**WORKING DATA:**
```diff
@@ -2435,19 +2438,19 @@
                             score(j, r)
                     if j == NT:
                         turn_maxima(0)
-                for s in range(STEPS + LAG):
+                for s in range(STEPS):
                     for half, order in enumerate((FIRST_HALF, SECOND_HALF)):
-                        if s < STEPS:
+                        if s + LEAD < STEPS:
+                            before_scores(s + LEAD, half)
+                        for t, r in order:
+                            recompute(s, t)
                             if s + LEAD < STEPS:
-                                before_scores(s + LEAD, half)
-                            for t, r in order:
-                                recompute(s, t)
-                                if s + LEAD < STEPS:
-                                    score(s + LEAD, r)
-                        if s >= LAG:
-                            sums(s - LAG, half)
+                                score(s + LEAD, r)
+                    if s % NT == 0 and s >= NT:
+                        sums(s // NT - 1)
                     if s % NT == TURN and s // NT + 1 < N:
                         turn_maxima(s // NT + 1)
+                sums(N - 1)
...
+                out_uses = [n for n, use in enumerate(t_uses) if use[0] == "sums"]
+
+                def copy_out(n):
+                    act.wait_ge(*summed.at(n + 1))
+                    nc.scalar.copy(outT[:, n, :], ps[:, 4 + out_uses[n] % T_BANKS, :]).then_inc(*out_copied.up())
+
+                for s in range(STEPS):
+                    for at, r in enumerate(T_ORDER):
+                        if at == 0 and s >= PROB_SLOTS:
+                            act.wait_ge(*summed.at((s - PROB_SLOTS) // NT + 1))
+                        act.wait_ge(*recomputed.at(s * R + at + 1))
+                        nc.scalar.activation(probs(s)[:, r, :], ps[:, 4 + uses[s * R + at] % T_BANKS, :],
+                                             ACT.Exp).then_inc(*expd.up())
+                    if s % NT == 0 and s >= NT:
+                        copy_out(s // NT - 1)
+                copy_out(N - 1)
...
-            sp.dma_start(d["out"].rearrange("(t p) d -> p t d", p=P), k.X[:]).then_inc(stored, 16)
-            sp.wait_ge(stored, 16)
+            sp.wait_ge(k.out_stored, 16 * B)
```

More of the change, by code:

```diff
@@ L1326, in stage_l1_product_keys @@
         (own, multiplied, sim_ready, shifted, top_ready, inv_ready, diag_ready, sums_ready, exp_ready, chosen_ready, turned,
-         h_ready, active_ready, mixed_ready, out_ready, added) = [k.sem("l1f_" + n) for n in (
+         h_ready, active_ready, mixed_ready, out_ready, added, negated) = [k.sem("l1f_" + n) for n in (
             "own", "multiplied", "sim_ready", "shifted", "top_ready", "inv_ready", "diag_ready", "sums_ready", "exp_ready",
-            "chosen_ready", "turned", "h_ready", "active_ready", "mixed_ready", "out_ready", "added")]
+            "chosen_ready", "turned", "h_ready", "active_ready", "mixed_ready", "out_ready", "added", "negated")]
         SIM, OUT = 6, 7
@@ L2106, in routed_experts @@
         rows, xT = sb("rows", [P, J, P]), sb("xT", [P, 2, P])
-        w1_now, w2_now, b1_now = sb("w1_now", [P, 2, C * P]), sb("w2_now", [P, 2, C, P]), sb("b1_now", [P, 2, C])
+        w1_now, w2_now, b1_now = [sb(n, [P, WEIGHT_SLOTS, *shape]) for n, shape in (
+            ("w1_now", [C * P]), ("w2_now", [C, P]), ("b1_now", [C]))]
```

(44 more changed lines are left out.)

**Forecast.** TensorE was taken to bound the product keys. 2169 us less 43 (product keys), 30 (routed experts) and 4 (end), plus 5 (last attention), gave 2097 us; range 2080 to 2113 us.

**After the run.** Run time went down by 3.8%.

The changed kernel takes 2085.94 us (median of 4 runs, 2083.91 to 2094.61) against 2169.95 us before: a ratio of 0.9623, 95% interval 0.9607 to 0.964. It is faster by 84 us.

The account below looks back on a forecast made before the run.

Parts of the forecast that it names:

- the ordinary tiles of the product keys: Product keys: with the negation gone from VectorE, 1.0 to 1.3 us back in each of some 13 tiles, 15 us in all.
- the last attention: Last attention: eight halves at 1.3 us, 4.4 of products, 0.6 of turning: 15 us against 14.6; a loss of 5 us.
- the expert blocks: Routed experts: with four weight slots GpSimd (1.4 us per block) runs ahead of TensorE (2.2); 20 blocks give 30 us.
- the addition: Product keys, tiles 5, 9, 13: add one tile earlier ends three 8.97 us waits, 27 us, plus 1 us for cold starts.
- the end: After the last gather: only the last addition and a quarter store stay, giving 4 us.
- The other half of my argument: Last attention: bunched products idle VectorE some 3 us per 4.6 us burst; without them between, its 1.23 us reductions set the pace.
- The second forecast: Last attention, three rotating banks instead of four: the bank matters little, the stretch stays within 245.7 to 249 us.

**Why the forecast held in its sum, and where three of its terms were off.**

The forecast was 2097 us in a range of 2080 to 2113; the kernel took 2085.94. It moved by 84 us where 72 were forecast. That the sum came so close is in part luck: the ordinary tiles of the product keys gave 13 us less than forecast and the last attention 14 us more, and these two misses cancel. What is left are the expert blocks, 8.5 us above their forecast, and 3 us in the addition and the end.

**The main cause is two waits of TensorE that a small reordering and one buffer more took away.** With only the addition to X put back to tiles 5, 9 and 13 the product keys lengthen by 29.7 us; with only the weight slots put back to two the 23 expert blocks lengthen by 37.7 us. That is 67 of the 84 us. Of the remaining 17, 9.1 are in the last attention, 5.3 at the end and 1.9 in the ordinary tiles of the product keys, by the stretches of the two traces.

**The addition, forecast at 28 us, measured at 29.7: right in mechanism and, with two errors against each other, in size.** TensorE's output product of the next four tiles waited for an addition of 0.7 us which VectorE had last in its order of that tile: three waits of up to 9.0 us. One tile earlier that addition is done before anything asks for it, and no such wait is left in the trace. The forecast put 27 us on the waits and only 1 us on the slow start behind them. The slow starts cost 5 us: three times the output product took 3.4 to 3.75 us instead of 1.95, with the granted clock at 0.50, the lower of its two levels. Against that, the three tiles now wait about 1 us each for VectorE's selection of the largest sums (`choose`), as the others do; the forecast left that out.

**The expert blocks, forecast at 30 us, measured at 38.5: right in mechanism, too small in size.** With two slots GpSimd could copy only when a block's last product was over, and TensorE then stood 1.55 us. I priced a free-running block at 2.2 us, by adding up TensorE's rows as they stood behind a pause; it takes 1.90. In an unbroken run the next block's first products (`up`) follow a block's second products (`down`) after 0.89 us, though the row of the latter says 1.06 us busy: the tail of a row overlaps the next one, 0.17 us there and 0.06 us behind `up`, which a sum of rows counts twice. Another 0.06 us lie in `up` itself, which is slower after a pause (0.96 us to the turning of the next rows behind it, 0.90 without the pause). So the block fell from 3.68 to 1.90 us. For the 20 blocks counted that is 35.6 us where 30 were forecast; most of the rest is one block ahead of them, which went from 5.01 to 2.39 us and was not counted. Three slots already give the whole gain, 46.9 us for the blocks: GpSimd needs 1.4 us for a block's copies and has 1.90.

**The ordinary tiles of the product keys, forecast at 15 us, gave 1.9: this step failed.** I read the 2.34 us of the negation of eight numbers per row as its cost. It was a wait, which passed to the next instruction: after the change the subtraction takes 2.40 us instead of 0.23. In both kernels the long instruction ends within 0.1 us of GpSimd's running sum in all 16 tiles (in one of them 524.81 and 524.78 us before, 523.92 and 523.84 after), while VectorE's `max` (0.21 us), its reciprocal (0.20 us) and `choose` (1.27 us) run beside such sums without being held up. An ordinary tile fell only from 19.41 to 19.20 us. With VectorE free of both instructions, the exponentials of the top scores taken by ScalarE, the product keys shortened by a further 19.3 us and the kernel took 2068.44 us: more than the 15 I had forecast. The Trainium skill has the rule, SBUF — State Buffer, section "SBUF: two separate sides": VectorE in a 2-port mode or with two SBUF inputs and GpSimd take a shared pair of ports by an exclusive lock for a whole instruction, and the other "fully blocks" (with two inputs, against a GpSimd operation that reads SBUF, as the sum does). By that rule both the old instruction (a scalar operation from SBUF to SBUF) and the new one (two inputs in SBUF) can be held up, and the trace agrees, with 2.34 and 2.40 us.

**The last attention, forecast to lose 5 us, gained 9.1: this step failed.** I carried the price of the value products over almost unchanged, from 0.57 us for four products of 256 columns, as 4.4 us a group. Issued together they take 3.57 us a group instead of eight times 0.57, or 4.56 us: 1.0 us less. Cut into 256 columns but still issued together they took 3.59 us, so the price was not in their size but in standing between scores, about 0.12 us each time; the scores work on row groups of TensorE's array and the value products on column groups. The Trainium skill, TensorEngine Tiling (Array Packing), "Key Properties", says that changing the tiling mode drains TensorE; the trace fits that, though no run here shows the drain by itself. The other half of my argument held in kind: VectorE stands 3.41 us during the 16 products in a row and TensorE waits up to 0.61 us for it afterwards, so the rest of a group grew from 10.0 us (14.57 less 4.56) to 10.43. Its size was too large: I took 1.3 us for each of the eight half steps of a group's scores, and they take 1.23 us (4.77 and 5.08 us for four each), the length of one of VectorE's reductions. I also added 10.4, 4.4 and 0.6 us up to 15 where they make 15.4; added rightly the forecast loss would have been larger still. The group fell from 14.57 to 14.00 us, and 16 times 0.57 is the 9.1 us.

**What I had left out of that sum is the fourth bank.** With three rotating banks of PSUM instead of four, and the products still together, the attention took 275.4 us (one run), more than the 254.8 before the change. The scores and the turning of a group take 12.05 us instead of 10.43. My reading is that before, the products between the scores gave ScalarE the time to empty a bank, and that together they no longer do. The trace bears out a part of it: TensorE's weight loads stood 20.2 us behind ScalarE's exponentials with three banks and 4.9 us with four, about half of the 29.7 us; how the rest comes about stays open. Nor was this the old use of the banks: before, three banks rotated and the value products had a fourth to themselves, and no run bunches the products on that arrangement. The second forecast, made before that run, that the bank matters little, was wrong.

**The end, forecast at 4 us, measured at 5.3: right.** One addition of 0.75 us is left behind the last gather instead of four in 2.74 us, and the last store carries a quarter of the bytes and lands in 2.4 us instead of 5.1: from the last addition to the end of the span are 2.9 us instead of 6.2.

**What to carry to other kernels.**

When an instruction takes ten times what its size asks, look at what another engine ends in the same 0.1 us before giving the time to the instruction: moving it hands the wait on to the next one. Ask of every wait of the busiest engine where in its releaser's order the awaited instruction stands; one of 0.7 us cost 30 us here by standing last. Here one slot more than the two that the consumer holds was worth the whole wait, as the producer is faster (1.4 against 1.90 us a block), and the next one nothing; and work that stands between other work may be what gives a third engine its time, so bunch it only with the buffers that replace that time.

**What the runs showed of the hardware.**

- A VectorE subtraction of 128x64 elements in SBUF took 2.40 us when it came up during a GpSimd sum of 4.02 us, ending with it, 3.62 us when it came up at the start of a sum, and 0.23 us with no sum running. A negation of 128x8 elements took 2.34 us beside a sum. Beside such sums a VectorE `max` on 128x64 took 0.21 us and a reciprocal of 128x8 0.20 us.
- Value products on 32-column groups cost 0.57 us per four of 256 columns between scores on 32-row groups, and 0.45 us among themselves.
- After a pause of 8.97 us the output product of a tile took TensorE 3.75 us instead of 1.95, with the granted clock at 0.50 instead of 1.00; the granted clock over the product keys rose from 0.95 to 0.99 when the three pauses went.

**TASK DIRECTIONS:**
Which lines hold the word "multiplied"? Return all of them from the records above.

**TASK SOLUTION:**
         (own, multiplied, sim_ready, shifted, top_ready, inv_ready, diag_ready, sums_ready, exp_ready, chosen_ready, turned,
             "own", "multiplied", "sim_ready", "shifted", "top_ready", "inv_ready", "diag_ready", "sums_ready", "exp_ready",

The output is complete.